→ ASSIGNMENT
Look through the data below for the line with "The forecast's parts", and transcribe it exactly together with each line after it up to and including the line with "The forecast was". Give nothing else.

→ DATA RECORDS
#####

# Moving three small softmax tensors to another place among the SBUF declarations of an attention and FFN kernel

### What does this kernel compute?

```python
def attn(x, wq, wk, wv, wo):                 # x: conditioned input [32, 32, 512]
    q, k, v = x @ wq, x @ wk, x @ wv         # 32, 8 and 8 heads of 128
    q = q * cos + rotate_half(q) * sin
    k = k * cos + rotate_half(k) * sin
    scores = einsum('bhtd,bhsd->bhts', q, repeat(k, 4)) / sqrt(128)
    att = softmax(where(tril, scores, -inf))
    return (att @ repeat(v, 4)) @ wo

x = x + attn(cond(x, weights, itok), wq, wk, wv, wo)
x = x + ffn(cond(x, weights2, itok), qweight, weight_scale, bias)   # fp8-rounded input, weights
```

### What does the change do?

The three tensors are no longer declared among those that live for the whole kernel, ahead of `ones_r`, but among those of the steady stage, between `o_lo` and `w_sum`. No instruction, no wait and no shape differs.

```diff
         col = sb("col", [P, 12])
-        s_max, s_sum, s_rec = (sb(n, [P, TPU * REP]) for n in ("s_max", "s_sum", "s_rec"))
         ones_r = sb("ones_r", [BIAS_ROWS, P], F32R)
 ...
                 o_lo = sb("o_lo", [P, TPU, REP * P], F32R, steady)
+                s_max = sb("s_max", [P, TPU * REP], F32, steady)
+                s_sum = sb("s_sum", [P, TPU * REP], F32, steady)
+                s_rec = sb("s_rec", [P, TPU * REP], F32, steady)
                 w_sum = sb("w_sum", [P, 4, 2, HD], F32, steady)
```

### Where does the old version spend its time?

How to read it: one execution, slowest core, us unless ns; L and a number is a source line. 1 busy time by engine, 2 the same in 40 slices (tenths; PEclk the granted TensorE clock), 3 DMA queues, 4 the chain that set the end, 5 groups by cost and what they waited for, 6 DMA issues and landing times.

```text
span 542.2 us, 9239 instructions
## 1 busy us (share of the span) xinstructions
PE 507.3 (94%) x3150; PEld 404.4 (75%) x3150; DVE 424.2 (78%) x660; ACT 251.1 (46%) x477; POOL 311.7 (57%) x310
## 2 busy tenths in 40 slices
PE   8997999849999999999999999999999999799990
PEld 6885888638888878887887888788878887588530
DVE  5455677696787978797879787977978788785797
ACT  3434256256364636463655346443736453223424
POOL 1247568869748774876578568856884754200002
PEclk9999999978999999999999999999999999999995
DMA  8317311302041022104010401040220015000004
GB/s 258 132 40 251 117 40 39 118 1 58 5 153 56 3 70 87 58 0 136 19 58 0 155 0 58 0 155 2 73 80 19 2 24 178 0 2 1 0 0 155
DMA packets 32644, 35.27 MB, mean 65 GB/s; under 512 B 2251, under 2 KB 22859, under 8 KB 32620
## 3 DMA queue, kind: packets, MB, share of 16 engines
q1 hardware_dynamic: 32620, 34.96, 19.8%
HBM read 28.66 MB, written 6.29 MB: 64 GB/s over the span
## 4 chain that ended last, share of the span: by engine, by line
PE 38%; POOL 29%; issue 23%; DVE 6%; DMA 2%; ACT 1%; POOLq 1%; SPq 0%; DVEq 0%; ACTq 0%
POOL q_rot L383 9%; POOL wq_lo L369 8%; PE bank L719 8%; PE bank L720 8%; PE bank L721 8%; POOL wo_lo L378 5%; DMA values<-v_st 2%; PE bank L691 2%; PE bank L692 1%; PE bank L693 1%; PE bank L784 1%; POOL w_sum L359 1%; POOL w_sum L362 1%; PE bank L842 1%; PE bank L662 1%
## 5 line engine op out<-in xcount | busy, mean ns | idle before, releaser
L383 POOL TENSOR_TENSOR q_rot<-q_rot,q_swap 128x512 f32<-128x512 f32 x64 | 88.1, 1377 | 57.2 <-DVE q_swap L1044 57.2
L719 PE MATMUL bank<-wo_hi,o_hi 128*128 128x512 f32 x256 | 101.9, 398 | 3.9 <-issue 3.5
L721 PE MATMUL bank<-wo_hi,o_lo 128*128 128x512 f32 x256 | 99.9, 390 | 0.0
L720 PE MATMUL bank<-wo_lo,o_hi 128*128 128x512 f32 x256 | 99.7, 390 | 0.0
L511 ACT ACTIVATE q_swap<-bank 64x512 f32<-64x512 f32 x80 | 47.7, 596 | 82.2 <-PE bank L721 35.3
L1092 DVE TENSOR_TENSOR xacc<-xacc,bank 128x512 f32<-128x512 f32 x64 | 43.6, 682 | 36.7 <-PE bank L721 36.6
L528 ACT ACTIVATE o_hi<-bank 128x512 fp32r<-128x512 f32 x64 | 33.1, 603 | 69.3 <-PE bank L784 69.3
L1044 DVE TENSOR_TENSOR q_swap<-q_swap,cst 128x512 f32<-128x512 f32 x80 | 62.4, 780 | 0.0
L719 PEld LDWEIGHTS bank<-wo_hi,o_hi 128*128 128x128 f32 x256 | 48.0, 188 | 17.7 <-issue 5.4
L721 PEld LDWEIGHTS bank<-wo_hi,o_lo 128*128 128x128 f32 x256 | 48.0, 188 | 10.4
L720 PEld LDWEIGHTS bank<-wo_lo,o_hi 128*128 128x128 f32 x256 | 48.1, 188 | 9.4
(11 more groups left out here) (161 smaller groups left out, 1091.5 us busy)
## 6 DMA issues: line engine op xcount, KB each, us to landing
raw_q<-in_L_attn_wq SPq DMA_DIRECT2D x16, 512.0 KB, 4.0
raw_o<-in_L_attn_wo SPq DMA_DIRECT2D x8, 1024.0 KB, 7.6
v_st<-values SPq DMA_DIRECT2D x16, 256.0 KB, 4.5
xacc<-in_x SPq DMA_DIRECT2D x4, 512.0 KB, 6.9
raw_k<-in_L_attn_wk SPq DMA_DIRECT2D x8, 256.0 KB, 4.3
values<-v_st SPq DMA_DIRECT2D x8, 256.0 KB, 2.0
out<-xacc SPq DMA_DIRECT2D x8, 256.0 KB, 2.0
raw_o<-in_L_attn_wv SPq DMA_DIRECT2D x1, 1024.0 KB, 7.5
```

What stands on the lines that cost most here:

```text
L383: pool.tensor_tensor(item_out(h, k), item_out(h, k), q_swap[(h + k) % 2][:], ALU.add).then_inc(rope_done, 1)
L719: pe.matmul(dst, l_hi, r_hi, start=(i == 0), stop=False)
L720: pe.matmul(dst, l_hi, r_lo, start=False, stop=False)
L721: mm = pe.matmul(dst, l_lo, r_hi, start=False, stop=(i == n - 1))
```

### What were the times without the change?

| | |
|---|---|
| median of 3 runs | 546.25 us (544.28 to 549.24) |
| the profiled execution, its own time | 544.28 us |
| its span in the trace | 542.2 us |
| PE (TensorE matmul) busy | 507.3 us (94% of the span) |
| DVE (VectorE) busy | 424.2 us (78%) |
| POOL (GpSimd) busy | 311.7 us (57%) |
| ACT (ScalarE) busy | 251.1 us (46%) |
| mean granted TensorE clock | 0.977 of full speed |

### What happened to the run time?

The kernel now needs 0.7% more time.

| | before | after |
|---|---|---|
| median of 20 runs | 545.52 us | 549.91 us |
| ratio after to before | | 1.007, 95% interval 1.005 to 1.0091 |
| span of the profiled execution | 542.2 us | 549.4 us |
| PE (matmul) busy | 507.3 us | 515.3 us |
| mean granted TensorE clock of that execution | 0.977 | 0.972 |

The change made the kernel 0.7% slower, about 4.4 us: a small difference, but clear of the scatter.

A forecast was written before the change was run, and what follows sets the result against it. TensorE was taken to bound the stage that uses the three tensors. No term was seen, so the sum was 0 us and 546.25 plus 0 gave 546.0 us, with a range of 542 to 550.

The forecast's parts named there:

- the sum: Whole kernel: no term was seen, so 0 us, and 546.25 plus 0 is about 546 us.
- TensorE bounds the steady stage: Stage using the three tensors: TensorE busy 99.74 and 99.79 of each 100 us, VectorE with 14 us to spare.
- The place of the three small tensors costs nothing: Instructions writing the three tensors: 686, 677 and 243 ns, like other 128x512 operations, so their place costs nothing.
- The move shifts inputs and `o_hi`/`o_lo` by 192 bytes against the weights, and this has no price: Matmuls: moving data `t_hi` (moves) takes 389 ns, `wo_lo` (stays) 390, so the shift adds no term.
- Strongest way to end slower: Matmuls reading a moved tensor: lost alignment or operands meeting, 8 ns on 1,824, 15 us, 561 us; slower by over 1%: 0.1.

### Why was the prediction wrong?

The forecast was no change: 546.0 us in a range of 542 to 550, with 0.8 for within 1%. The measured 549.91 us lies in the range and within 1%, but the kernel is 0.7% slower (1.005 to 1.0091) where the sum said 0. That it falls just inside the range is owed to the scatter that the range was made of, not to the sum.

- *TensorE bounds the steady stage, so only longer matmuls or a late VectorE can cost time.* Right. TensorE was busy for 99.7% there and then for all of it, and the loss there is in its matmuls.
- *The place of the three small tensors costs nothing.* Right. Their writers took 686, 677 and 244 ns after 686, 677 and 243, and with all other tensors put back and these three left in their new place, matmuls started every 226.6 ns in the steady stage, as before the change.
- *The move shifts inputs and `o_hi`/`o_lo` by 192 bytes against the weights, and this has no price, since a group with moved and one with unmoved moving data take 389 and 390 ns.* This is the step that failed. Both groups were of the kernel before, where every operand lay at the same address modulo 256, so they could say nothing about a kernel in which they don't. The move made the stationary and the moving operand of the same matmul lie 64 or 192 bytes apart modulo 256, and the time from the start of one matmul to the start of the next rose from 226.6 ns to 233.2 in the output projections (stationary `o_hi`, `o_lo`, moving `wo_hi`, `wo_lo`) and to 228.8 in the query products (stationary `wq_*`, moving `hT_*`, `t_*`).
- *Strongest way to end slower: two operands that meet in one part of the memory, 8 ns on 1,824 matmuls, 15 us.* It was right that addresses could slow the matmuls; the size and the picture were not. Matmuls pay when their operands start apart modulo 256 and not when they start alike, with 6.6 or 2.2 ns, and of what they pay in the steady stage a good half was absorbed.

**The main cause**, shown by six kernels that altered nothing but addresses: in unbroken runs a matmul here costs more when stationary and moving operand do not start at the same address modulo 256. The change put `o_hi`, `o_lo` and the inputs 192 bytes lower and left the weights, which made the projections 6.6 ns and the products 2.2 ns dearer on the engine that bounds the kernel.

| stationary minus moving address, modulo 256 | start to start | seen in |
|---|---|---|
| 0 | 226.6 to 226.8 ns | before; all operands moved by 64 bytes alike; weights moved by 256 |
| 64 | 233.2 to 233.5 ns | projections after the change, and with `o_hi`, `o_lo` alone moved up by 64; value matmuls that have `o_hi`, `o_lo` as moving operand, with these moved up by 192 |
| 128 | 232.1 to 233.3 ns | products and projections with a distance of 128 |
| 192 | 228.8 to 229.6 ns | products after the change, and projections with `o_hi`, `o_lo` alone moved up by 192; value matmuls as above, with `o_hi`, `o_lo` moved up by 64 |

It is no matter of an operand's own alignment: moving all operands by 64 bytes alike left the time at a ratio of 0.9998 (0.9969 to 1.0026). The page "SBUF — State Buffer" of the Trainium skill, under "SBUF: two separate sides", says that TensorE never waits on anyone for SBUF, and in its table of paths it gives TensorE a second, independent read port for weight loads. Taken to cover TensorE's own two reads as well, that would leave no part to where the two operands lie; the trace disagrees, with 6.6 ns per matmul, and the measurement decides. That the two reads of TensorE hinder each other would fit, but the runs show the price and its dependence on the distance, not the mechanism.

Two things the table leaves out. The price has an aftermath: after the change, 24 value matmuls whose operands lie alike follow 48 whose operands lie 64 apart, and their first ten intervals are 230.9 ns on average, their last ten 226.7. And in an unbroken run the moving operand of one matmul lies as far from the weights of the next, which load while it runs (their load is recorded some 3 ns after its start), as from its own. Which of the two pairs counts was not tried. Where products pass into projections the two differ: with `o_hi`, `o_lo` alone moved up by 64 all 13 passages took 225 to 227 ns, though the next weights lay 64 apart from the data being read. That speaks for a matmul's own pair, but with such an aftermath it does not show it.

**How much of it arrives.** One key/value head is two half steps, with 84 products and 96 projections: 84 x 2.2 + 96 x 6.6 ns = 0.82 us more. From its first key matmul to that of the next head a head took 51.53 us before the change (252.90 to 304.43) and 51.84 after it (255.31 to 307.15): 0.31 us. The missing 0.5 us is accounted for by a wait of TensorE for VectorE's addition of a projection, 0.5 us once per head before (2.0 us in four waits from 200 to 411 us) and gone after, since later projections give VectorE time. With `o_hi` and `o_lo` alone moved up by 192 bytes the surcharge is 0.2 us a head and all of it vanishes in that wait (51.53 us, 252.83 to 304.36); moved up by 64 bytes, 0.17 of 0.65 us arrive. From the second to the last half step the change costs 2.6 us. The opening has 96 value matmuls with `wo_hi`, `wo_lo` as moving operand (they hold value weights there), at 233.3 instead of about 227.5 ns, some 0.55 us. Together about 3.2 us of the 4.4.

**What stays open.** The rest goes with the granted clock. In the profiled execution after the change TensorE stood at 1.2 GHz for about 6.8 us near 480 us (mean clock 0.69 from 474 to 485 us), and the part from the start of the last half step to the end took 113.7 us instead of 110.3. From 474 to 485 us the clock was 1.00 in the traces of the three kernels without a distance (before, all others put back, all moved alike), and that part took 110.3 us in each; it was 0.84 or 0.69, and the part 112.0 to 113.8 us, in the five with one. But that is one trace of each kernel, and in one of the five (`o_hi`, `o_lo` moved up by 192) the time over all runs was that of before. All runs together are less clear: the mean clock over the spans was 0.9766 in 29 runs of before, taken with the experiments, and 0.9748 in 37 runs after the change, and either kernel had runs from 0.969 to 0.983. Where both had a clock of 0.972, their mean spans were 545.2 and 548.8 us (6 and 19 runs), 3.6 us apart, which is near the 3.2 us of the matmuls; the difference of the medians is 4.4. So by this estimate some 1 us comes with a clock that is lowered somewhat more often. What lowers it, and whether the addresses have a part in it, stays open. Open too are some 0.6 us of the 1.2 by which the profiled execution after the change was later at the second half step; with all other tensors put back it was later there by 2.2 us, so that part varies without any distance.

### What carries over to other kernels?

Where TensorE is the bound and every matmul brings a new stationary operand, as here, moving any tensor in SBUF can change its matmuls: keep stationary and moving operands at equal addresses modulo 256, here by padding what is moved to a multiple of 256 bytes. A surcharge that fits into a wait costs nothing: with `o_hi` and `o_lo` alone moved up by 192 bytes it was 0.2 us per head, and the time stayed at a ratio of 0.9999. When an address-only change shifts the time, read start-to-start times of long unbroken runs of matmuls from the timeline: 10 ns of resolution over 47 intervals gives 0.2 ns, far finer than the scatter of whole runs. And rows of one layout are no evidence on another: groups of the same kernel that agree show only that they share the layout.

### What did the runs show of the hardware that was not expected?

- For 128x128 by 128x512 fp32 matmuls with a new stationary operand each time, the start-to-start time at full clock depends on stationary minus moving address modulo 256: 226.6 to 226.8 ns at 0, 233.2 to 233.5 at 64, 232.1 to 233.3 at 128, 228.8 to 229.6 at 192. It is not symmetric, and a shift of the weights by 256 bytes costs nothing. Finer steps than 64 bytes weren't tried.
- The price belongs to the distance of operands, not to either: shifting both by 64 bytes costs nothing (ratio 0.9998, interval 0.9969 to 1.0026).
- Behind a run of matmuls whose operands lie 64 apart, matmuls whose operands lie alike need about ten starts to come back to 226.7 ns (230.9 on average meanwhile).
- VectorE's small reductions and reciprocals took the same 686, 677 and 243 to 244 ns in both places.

#####

→ SOLUTION
The forecast's parts named there:

- the sum: Whole kernel: no term was seen, so 0 us, and 546.25 plus 0 is about 546 us.
- TensorE bounds the steady stage: Stage using the three tensors: TensorE busy 99.74 and 99.79 of each 100 us, VectorE with 14 us to spare.
- The place of the three small tensors costs nothing: Instructions writing the three tensors: 686, 677 and 243 ns, like other 128x512 operations, so their place costs nothing.
- The move shifts inputs and `o_hi`/`o_lo` by 192 bytes against the weights, and this has no price: Matmuls: moving data `t_hi` (moves) takes 389 ns, `wo_lo` (stays) 390, so the shift adds no term.
- Strongest way to end slower: Matmuls reading a moved tensor: lost alignment or operands meeting, 8 ns on 1,824, 15 us, 561 us; slower by over 1%: 0.1.

### Why was the prediction wrong?

The forecast was no change: 546.0 us in a range of 542 to 550, with 0.8 for within 1%. The measured 549.91 us lies in the range and within 1%, but the kernel is 0.7% slower (1.005 to 1.0091) where the sum said 0. That it falls just inside the range is owed to the scatter that the range was made of, not to the sum.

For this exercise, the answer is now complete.